» **What you have to do**:
Every line of the entries below that carries the string "coming" should be copied.

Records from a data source
● ● ● ●
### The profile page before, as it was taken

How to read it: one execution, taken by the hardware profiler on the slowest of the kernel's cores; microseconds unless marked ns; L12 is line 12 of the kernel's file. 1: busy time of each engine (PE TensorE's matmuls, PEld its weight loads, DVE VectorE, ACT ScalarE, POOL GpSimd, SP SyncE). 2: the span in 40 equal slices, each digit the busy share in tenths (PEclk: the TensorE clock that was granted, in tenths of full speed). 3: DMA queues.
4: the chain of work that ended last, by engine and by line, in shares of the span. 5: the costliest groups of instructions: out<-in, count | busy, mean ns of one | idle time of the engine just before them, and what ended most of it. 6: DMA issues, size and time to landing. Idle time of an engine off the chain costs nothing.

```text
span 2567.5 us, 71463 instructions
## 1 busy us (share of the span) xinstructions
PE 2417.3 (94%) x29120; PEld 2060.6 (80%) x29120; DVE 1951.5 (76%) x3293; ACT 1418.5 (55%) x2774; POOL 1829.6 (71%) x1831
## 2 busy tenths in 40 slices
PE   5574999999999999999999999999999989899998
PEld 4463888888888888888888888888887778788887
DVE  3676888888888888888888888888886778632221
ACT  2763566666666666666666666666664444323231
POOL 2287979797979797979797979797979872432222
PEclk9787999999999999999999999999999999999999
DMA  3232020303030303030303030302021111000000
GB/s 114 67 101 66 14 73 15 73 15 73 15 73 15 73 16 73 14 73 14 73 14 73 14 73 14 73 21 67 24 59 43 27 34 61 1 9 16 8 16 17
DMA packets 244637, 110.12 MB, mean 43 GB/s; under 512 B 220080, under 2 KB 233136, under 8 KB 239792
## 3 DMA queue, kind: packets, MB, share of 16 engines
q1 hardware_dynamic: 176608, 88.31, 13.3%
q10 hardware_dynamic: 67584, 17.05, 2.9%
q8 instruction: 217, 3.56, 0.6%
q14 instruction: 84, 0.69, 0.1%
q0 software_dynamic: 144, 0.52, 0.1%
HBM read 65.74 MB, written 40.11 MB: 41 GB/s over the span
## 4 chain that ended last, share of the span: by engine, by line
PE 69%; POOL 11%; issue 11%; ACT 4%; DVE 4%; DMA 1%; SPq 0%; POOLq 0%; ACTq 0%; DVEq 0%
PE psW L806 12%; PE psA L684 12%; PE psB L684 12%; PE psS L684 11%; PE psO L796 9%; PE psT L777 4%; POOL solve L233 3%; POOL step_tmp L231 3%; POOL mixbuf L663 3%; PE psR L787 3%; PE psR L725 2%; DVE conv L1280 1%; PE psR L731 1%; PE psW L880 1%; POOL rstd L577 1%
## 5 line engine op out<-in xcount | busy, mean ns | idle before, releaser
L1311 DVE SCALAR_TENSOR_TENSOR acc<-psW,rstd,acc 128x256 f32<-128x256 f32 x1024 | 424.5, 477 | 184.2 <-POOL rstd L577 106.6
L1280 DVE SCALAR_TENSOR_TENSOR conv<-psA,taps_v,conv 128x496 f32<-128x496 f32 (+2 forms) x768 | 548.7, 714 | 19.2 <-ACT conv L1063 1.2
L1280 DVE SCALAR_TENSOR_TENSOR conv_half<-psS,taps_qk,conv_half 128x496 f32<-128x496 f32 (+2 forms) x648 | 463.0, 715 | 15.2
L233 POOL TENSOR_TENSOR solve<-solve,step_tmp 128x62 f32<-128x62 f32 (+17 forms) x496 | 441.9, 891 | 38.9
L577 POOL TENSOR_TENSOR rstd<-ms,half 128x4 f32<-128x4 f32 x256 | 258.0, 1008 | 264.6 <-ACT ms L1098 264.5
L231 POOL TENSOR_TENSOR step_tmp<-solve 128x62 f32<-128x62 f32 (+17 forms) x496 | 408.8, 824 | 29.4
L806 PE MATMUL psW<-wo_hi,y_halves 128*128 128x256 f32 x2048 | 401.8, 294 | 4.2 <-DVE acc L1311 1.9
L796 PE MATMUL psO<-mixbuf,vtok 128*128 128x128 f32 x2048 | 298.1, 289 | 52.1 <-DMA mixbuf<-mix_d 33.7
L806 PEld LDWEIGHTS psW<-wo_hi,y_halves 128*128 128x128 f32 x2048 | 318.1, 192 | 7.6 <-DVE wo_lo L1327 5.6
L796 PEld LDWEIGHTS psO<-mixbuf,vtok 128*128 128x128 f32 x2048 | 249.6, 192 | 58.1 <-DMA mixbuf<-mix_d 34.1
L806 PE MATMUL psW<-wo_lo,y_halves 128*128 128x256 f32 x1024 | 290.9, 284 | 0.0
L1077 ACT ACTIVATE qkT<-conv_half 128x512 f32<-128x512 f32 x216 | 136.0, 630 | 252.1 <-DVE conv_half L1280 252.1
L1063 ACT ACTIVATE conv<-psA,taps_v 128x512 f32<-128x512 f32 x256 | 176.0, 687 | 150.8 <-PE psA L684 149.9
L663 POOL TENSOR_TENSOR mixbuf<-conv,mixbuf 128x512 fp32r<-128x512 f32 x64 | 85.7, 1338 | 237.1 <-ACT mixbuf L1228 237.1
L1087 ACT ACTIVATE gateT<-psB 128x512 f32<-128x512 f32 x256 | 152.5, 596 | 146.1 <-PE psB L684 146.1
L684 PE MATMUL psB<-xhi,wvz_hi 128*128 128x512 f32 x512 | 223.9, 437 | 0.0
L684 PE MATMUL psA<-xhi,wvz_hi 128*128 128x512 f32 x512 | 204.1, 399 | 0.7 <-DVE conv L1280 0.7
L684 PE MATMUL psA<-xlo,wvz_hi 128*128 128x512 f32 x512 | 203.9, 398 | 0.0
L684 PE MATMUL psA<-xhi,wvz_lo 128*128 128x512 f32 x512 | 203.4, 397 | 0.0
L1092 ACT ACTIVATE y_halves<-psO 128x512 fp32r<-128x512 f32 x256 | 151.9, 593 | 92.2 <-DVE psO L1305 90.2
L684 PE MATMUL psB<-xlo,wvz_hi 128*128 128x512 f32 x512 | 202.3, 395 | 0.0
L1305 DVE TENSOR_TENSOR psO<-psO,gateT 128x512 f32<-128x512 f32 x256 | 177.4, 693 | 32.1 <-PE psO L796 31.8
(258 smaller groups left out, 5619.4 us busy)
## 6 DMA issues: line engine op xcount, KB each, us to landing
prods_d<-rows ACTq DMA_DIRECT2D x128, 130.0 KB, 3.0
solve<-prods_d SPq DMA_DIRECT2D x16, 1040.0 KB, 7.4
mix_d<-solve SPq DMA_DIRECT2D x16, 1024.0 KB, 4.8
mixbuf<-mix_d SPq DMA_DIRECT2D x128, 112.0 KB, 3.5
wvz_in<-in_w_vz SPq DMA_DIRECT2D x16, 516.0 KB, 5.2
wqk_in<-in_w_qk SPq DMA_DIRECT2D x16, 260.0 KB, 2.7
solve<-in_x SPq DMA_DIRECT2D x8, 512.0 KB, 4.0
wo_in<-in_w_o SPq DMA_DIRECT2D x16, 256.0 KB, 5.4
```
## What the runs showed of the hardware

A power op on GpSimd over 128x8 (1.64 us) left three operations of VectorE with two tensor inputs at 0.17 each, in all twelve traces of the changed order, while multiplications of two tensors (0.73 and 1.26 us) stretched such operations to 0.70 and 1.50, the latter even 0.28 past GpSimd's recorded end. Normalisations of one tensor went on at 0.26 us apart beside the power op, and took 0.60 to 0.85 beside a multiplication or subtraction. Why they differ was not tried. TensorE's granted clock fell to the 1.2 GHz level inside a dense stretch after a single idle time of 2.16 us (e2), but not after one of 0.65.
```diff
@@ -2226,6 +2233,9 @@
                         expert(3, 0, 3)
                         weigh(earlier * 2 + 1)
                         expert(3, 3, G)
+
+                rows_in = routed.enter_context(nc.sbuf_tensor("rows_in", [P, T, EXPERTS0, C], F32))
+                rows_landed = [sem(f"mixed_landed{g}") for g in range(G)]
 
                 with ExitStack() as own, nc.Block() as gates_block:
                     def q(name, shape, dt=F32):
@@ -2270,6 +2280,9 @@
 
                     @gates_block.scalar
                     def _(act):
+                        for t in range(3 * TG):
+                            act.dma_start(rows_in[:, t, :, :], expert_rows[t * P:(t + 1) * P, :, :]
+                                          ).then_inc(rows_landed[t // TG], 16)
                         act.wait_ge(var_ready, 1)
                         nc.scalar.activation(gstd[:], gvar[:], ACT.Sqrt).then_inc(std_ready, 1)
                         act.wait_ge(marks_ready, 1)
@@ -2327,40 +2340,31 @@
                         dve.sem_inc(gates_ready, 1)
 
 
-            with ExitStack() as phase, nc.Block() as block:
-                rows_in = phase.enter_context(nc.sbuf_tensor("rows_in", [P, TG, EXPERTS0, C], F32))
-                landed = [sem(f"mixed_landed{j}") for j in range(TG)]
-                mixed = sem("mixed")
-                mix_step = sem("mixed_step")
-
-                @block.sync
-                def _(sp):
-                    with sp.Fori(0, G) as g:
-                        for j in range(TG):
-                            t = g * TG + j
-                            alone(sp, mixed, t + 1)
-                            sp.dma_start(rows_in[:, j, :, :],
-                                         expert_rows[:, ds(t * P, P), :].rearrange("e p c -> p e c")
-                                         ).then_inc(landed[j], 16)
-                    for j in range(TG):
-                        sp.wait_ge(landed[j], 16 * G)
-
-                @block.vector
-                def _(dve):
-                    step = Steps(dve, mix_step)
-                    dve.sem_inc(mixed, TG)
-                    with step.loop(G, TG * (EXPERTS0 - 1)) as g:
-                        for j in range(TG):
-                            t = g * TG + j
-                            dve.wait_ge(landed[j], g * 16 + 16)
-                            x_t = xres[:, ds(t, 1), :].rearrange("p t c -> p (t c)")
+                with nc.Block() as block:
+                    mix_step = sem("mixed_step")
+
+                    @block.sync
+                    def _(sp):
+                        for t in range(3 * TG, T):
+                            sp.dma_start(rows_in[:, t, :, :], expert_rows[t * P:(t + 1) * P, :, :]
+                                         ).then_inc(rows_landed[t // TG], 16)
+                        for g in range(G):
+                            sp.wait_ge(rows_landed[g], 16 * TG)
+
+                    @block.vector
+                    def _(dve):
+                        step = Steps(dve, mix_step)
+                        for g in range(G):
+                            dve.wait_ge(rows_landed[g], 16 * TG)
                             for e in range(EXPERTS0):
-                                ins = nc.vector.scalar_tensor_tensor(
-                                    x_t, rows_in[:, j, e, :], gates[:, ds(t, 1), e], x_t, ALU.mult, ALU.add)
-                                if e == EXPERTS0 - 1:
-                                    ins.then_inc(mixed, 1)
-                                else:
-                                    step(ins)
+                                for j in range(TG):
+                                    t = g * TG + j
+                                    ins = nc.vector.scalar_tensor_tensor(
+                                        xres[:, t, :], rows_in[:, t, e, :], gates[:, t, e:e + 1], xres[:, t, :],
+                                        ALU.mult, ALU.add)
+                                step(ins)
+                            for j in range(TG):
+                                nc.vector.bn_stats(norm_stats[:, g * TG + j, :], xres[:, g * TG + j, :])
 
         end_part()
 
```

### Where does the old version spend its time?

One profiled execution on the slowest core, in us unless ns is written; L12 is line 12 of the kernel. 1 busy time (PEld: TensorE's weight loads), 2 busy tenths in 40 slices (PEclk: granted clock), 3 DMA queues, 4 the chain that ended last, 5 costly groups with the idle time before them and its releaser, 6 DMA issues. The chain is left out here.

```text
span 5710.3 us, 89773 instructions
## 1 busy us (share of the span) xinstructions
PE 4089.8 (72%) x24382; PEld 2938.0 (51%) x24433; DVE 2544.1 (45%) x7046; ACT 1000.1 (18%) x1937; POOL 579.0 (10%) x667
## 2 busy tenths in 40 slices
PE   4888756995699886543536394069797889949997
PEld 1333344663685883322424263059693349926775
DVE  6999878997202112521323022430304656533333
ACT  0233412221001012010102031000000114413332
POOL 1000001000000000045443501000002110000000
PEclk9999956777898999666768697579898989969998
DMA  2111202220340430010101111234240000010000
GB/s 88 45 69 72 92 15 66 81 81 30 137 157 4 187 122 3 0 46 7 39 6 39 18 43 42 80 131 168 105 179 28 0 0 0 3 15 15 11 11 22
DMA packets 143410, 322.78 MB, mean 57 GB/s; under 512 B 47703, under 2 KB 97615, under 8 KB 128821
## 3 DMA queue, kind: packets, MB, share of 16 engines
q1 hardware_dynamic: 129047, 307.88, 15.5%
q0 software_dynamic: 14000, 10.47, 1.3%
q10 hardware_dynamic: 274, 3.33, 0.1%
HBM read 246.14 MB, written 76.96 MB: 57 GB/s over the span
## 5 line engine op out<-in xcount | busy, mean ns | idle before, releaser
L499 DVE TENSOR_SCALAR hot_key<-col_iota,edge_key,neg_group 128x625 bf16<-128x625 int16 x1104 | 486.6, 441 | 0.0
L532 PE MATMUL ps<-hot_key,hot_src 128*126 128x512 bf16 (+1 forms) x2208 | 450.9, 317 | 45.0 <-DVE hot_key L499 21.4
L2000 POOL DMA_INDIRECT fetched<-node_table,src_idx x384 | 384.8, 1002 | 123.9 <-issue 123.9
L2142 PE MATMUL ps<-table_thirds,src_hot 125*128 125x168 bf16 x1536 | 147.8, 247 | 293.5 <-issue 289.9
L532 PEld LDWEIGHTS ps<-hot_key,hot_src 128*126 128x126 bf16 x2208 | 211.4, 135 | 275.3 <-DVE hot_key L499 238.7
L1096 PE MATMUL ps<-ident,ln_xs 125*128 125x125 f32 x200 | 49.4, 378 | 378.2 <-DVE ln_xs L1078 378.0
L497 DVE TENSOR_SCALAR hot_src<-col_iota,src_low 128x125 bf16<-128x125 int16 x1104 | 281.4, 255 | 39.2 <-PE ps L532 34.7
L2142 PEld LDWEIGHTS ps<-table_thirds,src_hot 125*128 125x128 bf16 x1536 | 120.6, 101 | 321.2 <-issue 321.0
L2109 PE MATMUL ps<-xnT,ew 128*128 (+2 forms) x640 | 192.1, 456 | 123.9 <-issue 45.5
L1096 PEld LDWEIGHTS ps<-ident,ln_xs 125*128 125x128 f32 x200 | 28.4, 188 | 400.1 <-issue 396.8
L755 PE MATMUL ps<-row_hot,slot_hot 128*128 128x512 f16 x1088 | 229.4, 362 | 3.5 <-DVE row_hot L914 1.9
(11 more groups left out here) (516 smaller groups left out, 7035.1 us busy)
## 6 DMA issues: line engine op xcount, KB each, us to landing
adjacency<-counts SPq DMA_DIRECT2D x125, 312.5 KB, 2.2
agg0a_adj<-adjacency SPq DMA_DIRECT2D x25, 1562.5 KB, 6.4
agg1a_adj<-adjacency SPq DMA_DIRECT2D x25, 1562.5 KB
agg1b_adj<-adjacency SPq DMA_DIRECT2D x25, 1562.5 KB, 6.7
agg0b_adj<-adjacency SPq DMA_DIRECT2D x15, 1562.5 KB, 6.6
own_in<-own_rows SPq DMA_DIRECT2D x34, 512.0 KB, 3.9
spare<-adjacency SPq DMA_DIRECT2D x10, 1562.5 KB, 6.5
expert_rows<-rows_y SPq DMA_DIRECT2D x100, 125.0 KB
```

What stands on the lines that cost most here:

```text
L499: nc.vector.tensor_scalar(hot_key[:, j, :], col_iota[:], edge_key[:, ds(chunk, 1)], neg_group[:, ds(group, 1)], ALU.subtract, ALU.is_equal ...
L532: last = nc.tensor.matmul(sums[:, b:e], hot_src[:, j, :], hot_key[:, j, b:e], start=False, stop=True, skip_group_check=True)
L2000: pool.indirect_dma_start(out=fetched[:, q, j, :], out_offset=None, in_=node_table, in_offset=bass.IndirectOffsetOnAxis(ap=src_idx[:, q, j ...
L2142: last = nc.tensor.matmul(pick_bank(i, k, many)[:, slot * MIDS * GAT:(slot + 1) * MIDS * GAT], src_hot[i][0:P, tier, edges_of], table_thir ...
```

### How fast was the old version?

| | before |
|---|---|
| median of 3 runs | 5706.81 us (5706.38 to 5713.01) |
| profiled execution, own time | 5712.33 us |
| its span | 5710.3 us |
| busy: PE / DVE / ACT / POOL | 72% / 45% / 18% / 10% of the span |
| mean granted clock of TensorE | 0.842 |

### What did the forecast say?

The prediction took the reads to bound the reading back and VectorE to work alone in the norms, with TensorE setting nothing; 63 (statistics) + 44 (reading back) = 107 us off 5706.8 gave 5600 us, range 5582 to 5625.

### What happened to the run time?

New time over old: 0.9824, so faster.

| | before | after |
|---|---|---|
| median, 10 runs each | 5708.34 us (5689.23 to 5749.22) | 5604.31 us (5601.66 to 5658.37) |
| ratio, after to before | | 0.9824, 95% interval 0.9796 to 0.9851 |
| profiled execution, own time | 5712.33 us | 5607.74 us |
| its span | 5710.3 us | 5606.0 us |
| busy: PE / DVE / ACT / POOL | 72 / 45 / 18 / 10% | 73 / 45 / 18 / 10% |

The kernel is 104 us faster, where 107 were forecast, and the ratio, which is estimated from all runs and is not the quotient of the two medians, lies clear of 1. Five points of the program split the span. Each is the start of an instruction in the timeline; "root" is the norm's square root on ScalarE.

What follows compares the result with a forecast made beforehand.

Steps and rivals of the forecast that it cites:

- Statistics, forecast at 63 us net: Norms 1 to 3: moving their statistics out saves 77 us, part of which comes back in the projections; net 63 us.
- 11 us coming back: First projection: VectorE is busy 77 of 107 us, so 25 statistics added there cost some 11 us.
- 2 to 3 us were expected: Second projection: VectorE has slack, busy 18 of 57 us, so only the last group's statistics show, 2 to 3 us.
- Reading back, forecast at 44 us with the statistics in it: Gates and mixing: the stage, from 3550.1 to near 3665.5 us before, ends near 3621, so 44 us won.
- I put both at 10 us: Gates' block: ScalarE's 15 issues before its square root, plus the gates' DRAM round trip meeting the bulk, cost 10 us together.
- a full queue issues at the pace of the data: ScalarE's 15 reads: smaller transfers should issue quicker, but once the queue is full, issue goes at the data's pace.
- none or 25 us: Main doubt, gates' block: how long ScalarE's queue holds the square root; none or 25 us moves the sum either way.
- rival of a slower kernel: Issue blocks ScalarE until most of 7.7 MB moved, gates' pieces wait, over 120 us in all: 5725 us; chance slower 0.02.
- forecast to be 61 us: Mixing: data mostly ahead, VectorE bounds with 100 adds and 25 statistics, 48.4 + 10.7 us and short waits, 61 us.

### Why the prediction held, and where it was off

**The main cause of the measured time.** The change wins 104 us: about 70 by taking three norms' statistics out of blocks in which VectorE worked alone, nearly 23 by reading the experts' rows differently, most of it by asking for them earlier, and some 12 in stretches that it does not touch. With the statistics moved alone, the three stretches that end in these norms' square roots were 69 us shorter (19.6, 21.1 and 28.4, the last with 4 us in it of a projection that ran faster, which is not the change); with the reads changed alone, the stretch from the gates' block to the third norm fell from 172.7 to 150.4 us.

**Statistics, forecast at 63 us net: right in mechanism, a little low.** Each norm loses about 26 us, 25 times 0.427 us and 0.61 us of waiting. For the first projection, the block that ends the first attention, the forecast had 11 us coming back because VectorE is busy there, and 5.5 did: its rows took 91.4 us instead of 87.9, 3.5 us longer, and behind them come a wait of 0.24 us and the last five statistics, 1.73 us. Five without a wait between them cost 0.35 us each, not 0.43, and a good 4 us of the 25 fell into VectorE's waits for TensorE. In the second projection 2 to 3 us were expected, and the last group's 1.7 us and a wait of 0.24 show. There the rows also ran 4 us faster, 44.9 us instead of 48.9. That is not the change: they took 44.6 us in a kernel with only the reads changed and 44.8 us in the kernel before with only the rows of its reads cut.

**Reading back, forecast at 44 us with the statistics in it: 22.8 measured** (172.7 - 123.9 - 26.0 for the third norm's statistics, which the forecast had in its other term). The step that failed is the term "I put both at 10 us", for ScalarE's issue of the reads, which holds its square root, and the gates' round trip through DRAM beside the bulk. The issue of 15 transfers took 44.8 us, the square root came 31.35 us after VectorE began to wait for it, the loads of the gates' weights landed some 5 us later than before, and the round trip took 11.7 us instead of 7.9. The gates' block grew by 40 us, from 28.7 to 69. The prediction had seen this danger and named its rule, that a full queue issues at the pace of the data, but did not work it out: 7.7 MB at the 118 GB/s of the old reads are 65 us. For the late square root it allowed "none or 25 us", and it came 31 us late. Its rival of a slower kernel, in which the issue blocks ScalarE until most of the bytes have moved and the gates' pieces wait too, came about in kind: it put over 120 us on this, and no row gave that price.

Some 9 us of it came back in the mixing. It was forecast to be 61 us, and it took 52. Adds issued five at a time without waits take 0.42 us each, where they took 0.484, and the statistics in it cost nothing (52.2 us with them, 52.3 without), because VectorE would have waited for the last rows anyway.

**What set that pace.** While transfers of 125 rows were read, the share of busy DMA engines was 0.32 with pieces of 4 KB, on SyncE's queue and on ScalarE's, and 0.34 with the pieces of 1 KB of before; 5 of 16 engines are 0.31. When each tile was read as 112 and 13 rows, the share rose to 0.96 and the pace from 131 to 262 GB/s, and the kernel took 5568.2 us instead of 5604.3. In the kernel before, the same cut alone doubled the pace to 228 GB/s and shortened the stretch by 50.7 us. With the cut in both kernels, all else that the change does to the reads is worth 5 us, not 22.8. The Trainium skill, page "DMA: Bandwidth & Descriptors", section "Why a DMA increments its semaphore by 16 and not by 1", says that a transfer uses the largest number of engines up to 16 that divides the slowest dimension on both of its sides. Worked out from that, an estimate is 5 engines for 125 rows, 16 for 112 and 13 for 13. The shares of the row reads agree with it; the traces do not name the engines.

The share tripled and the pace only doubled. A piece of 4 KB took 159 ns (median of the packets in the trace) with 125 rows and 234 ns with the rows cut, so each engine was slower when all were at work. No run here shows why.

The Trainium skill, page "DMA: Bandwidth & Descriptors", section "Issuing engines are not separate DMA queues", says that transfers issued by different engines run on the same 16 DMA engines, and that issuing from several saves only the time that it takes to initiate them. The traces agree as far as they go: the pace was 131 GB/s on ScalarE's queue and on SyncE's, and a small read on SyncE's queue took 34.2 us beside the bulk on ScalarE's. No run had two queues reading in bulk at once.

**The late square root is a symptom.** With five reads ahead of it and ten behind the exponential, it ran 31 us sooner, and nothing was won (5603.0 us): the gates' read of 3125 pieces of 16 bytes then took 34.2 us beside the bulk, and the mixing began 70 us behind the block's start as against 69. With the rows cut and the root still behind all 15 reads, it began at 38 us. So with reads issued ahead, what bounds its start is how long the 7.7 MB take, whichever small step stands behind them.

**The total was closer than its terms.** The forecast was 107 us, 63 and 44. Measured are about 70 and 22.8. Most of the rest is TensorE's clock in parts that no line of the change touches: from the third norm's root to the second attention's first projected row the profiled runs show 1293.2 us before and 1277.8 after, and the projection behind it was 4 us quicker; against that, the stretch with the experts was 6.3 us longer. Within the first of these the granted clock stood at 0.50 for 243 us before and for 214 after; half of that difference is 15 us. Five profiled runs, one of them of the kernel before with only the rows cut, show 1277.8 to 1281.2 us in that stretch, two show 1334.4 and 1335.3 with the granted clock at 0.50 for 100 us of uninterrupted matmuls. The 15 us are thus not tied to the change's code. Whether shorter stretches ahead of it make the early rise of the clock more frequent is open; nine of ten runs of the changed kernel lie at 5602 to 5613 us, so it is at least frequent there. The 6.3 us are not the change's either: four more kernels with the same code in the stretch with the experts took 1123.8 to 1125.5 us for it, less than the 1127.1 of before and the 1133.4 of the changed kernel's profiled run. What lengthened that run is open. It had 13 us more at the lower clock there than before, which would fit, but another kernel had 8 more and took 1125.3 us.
● ● ● ●
» **Reply to the exercise**:
- 11 us coming back: First projection: VectorE is busy 77 of 107 us, so 25 statistics added there cost some 11 us.
**Statistics, forecast at 63 us net: right in mechanism, a little low.** Each norm loses about 26 us, 25 times 0.427 us and 0.61 us of waiting. For the first projection, the block that ends the first attention, the forecast had 11 us coming back because VectorE is busy there, and 5.5 did: its rows took 91.4 us instead of 87.9, 3.5 us longer, and behind them come a wait of 0.24 us and the last five statistics, 1.73 us. Five without a wait between them cost 0.35 us each, not 0.43, and a good 4 us of the 25 fell into VectorE's waits for TensorE. In the second projection 2 to 3 us were expected, and the last group's 1.7 us and a wait of 0.24 show. There the rows also ran 4 us faster, 44.9 us instead of 48.9. That is not the change: they took 44.6 us in a kernel with only the reads changed and 44.8 us in the kernel before with only the rows of its reads cut.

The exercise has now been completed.